■ Your objective ■
Give again, word for word, each line below starting at the one that contains "Here a chain" and ending at the one that contains "### What was not expected of the hardware?".

■ Source material ■
────────────────────

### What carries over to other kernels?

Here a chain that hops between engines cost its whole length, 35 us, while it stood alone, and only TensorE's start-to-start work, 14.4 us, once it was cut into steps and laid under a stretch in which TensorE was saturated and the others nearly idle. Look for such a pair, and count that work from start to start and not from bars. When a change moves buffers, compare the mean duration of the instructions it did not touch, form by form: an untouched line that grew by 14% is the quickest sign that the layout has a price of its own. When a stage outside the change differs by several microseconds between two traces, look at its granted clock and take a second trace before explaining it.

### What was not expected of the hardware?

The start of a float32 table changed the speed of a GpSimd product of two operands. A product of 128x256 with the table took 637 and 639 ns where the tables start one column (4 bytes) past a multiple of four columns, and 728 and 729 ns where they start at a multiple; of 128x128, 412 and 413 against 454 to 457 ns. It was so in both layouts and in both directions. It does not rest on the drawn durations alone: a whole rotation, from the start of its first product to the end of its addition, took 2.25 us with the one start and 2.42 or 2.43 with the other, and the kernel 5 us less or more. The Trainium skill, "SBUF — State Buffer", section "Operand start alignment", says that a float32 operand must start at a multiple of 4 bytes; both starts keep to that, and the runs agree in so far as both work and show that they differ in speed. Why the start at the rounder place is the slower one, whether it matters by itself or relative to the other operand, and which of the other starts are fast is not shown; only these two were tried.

────────────────────

■ Exercise output ■
Here a chain that hops between engines cost its whole length, 35 us, while it stood alone, and only TensorE's start-to-start work, 14.4 us, once it was cut into steps and laid under a stretch in which TensorE was saturated and the others nearly idle. Look for such a pair, and count that work from start to start and not from bars. When a change moves buffers, compare the mean duration of the instructions it did not touch, form by form: an untouched line that grew by 14% is the quickest sign that the layout has a price of its own. When a stage outside the change differs by several microseconds between two traces, look at its granted clock and take a second trace before explaining it.

### What was not expected of the hardware?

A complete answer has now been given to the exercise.